### TASK GOAL
Copy out exactly the lines from the start of the data to the line containing "pool.wait_ge(bias_ready, 1)". Include both.

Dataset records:
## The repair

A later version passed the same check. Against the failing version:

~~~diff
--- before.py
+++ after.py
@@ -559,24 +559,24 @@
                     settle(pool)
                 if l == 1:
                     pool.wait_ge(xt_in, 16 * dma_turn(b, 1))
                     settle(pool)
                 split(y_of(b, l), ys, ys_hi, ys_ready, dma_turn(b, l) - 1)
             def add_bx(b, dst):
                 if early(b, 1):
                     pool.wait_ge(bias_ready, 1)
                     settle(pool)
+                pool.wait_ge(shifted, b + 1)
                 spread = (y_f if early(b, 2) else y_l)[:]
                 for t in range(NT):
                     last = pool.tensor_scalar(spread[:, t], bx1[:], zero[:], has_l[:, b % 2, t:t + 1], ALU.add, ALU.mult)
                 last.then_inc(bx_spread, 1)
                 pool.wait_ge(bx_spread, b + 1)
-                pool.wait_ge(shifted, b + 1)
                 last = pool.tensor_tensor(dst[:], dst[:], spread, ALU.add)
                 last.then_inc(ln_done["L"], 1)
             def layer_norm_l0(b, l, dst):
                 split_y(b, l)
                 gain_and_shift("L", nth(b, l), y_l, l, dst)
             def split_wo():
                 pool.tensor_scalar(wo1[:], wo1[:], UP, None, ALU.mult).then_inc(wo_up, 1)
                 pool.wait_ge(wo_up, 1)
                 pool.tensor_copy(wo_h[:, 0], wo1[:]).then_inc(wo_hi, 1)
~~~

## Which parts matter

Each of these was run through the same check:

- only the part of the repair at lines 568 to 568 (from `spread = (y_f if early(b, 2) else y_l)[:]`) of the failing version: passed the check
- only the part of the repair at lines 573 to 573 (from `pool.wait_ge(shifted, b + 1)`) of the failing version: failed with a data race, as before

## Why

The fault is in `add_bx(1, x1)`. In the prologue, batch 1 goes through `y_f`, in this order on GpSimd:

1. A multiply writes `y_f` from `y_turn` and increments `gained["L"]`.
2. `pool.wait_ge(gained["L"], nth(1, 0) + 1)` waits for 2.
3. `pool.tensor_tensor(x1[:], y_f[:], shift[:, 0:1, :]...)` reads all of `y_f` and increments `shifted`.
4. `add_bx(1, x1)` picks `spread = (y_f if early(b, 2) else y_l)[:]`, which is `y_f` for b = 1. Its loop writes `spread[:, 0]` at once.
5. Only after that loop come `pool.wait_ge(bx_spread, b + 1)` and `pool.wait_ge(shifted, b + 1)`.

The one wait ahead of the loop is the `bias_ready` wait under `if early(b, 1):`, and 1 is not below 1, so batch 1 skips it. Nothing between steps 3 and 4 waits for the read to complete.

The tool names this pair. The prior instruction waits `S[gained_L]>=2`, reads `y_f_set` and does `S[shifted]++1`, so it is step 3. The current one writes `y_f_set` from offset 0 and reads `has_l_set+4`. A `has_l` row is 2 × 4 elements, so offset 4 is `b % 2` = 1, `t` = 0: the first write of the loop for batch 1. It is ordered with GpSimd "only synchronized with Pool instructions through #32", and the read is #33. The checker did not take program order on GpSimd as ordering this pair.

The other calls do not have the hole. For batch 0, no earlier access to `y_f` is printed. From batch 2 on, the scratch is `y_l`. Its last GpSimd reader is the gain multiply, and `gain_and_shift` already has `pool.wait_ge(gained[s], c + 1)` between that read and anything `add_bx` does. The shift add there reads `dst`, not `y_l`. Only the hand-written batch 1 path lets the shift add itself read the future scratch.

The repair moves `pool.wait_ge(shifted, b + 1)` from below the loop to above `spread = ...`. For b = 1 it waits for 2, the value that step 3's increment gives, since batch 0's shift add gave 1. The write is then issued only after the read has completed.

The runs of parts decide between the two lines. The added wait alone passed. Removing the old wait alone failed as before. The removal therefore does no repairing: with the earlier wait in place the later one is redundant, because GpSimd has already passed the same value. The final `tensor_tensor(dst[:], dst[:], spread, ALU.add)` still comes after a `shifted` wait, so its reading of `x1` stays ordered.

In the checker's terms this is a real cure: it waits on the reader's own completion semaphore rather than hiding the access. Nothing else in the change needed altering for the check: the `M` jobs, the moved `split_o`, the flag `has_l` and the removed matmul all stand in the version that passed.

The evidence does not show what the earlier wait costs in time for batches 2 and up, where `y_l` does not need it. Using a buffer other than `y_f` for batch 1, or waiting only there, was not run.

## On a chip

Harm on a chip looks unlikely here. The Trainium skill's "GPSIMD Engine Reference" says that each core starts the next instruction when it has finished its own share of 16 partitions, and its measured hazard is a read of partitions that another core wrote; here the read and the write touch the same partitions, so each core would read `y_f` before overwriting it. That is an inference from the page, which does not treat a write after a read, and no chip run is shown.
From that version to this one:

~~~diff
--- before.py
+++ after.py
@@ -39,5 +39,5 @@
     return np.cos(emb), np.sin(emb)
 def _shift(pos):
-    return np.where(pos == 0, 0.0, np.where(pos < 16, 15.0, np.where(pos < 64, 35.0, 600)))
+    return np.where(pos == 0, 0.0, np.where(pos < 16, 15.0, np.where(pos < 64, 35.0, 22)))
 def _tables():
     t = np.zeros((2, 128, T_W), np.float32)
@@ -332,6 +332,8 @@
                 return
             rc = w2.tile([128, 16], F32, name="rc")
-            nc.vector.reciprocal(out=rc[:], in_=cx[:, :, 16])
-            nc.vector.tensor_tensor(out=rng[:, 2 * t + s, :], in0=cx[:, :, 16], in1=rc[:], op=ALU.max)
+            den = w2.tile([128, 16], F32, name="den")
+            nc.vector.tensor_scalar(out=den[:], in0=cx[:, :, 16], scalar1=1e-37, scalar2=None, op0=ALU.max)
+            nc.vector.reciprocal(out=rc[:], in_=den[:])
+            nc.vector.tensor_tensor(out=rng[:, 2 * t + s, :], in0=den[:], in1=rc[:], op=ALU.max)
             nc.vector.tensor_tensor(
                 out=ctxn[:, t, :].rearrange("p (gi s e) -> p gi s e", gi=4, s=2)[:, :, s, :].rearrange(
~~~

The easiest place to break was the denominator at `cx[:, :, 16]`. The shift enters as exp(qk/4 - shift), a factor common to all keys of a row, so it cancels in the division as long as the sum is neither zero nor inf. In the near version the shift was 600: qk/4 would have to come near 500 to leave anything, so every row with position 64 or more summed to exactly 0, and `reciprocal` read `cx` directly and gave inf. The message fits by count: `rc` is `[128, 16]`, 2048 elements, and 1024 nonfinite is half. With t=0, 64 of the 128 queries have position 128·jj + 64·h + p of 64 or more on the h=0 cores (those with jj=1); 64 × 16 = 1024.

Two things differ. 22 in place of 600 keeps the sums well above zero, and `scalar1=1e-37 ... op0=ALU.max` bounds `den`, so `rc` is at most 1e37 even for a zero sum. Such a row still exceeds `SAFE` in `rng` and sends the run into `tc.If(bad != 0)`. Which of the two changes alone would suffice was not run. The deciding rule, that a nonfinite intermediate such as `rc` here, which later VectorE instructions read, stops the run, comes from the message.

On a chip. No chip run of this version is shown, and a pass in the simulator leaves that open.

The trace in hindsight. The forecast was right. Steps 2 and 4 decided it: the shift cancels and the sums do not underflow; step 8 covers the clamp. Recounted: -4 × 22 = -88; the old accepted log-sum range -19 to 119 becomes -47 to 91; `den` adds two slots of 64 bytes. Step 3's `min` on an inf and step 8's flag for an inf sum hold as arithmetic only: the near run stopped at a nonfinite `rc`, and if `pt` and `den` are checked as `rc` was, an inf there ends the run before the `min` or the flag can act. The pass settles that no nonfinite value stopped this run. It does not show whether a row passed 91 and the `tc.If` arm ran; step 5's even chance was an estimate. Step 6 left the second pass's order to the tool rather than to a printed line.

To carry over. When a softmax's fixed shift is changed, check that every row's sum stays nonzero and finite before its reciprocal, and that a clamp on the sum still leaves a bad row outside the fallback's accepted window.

### RESPONSE
## The repair

A later version passed the same check. Against the failing version:

~~~diff
--- before.py
+++ after.py
@@ -559,24 +559,24 @@
                     settle(pool)
                 if l == 1:
                     pool.wait_ge(xt_in, 16 * dma_turn(b, 1))
                     settle(pool)
                 split(y_of(b, l), ys, ys_hi, ys_ready, dma_turn(b, l) - 1)
             def add_bx(b, dst):
                 if early(b, 1):
                     pool.wait_ge(bias_ready, 1)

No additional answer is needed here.